----- RECORDS TO PROCESS -----
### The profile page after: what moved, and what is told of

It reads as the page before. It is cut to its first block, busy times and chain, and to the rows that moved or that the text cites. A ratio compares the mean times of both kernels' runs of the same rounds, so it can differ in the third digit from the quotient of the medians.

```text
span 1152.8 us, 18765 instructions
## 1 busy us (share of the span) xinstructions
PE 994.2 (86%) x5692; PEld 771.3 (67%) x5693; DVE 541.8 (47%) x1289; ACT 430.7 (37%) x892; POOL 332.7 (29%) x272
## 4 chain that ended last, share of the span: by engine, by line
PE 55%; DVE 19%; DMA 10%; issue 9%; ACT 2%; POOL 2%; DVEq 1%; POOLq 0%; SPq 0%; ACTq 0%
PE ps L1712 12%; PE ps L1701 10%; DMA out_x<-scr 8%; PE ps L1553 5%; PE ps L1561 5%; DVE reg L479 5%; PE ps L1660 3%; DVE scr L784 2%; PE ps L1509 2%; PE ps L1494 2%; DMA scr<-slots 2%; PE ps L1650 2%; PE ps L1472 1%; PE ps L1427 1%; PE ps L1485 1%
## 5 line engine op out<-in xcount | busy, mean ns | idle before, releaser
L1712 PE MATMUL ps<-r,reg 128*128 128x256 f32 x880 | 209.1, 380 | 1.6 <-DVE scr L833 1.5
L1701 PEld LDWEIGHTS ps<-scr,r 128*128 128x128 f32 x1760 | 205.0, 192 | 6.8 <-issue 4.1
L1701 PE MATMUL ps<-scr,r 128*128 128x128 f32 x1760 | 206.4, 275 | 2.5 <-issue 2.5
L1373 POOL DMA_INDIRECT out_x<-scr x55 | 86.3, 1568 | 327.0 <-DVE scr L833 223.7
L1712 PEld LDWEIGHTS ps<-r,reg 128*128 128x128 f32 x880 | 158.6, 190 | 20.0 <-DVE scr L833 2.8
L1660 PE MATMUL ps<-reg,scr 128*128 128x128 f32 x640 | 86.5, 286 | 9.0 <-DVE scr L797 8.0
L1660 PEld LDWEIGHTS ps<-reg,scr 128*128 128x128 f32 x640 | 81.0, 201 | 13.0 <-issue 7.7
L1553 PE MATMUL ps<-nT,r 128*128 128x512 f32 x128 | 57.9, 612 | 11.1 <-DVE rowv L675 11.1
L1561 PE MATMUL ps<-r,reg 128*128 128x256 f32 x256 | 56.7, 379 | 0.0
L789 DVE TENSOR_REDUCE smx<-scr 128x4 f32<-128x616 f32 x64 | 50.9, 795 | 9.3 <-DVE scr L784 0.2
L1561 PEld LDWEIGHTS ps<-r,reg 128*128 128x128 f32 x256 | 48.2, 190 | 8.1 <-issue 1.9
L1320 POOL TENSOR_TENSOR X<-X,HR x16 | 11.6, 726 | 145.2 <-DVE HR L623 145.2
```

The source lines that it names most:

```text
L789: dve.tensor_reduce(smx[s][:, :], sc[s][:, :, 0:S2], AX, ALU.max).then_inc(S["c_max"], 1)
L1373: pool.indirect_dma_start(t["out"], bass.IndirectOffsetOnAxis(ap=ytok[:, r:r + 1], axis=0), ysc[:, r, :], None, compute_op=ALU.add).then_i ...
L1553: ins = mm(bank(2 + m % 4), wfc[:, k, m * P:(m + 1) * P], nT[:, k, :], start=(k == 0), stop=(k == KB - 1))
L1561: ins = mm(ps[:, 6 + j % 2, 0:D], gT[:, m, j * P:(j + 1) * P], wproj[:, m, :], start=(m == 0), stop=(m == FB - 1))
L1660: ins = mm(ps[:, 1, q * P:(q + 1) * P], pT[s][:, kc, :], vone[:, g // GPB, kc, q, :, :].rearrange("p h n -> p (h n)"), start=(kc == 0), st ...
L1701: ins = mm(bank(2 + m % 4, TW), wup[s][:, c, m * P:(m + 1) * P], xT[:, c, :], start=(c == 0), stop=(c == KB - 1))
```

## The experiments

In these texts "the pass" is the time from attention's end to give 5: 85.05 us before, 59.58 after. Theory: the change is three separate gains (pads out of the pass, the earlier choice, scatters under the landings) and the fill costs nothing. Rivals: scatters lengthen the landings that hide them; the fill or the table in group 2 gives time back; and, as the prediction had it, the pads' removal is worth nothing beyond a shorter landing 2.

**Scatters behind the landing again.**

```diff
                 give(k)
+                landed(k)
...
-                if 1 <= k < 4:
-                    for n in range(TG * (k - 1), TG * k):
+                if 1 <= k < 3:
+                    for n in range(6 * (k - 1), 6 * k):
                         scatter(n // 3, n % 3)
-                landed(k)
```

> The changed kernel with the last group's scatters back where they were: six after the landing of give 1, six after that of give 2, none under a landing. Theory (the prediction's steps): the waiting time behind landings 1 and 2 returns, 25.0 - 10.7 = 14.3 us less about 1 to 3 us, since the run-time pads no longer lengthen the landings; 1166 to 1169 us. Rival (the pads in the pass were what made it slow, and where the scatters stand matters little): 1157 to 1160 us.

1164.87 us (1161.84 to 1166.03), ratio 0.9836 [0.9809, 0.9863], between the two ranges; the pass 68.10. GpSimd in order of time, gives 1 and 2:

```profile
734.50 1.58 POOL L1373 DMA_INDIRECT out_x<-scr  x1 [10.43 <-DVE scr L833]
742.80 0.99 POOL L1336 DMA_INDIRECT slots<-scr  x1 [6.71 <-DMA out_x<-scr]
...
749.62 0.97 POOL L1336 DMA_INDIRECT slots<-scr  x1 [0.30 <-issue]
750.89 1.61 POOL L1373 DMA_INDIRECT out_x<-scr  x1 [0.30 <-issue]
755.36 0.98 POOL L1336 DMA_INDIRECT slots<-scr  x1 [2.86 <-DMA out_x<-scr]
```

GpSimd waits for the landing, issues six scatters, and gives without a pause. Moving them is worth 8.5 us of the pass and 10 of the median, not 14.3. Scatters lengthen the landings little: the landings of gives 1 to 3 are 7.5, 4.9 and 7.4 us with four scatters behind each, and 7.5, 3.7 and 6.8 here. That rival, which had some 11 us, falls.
-----
__WHAT IS EXPECTED__
Your job is to copy all the records exactly.

__ANSWER SECTION__
### The profile page after: what moved, and what is told of

It reads as the page before. It is cut to its first block, busy times and chain, and to the rows that moved or that the text cites. A ratio compares the mean times of both kernels' runs of the same rounds, so it can differ in the third digit from the quotient of the medians.

```text
span 1152.8 us, 18765 instructions
## 1 busy us (share of the span) xinstructions
PE 994.2 (86%) x5692; PEld 771.3 (67%) x5693; DVE 541.8 (47%) x1289; ACT 430.7 (37%) x892; POOL 332.7 (29%) x272
## 4 chain that ended last, share of the span: by engine, by line
PE 55%; DVE 19%; DMA 10%; issue 9%; ACT 2%; POOL 2%; DVEq 1%; POOLq 0%; SPq 0%; ACTq 0%
PE ps L1712 12%; PE ps L1701 10%; DMA out_x<-scr 8%; PE ps L1553 5%; PE ps L1561 5%; DVE reg L479 5%; PE ps L1660 3%; DVE scr L784 2%; PE ps L1509 2%; PE ps L1494 2%; DMA scr<-slots 2%; PE ps L1650 2%; PE ps L1472 1%; PE ps L1427 1%; PE ps L1485 1%
## 5 line engine op out<-in xcount | busy, mean ns | idle before, releaser
L1712 PE MATMUL ps<-r,reg 128*128 128x256 f32 x880 | 209.1, 380 | 1.6 <-DVE scr L833 1.5
L1701 PEld LDWEIGHTS ps<-scr,r 128*128 128x128 f32 x1760 | 205.0, 192 | 6.8 <-issue 4.1
L1701 PE MATMUL ps<-scr,r 128*128 128x128 f32 x1760 | 206.4, 275 | 2.5 <-issue 2.5
L1373 POOL DMA_INDIRECT out_x<-scr x55 | 86.3, 1568 | 327.0 <-DVE scr L833 223.7
L1712 PEld LDWEIGHTS ps<-r,reg 128*128 128x128 f32 x880 | 158.6, 190 | 20.0 <-DVE scr L833 2.8
L1660 PE MATMUL ps<-reg,scr 128*128 128x128 f32 x640 | 86.5, 286 | 9.0 <-DVE scr L797 8.0
L1660 PEld LDWEIGHTS ps<-reg,scr 128*128 128x128 f32 x640 | 81.0, 201 | 13.0 <-issue 7.7
L1553 PE MATMUL ps<-nT,r 128*128 128x512 f32 x128 | 57.9, 612 | 11.1 <-DVE rowv L675 11.1
L1561 PE MATMUL ps<-r,reg 128*128 128x256 f32 x256 | 56.7, 379 | 0.0
L789 DVE TENSOR_REDUCE smx<-scr 128x4 f32<-128x616 f32 x64 | 50.9, 795 | 9.3 <-DVE scr L784 0.2
L1561 PEld LDWEIGHTS ps<-r,reg 128*128 128x128 f32 x256 | 48.2, 190 | 8.1 <-issue 1.9
L1320 POOL TENSOR_TENSOR X<-X,HR x16 | 11.6, 726 | 145.2 <-DVE HR L623 145.2
```

The source lines that it names most:

```text
L789: dve.tensor_reduce(smx[s][:, :], sc[s][:, :, 0:S2], AX, ALU.max).then_inc(S["c_max"], 1)
L1373: pool.indirect_dma_start(t["out"], bass.IndirectOffsetOnAxis(ap=ytok[:, r:r + 1], axis=0), ysc[:, r, :], None, compute_op=ALU.add).then_i ...
L1553: ins = mm(bank(2 + m % 4), wfc[:, k, m * P:(m + 1) * P], nT[:, k, :], start=(k == 0), stop=(k == KB - 1))
L1561: ins = mm(ps[:, 6 + j % 2, 0:D], gT[:, m, j * P:(j + 1) * P], wproj[:, m, :], start=(m == 0), stop=(m == FB - 1))
L1660: ins = mm(ps[:, 1, q * P:(q + 1) * P], pT[s][:, kc, :], vone[:, g // GPB, kc, q, :, :].rearrange("p h n -> p (h n)"), start=(kc == 0), st ...
L1701: ins = mm(bank(2 + m % 4, TW), wup[s][:, c, m * P:(m + 1) * P], xT[:, c, :], start=(c == 0), stop=(c == KB - 1))
```

## The experiments

In these texts "the pass" is the time from attention's end to give 5: 85.05 us before, 59.58 after. Theory: the change is three separate gains (pads out of the pass, the earlier choice, scatters under the landings) and the fill costs nothing. Rivals: scatters lengthen the landings that hide them; the fill or the table in group 2 gives time back; and, as the prediction had it, the pads' removal is worth nothing beyond a shorter landing 2.

**Scatters behind the landing again.**

```diff
                 give(k)
+                landed(k)
...
-                if 1 <= k < 4:
-                    for n in range(TG * (k - 1), TG * k):
+                if 1 <= k < 3:
+                    for n in range(6 * (k - 1), 6 * k):
                         scatter(n // 3, n % 3)
-                landed(k)
```

> The changed kernel with the last group's scatters back where they were: six after the landing of give 1, six after that of give 2, none under a landing. Theory (the prediction's steps): the waiting time behind landings 1 and 2 returns, 25.0 - 10.7 = 14.3 us less about 1 to 3 us, since the run-time pads no longer lengthen the landings; 1166 to 1169 us. Rival (the pads in the pass were what made it slow, and where the scatters stand matters little): 1157 to 1160 us.

1164.87 us (1161.84 to 1166.03), ratio 0.9836 [0.9809, 0.9863], between the two ranges; the pass 68.10. GpSimd in order of time, gives 1 and 2:

```profile
734.50 1.58 POOL L1373 DMA_INDIRECT out_x<-scr  x1 [10.43 <-DVE scr L833]
742.80 0.99 POOL L1336 DMA_INDIRECT slots<-scr  x1 [6.71 <-DMA out_x<-scr]
...
749.62 0.97 POOL L1336 DMA_INDIRECT slots<-scr  x1 [0.30 <-issue]
750.89 1.61 POOL L1373 DMA_INDIRECT out_x<-scr  x1 [0.30 <-issue]
755.36 0.98 POOL L1336 DMA_INDIRECT slots<-scr  x1 [2.86 <-DMA out_x<-scr]
```

GpSimd waits for the landing, issues six scatters, and gives without a pause. Moving them is worth 8.5 us of the pass and 10 of the median, not 14.3. Scatters lengthen the landings little: the landings of gives 1 to 3 are 7.5, 4.9 and 7.4 us with four scatters behind each, and 7.5, 3.7 and 6.8 here. That rival, which had some 11 us, falls.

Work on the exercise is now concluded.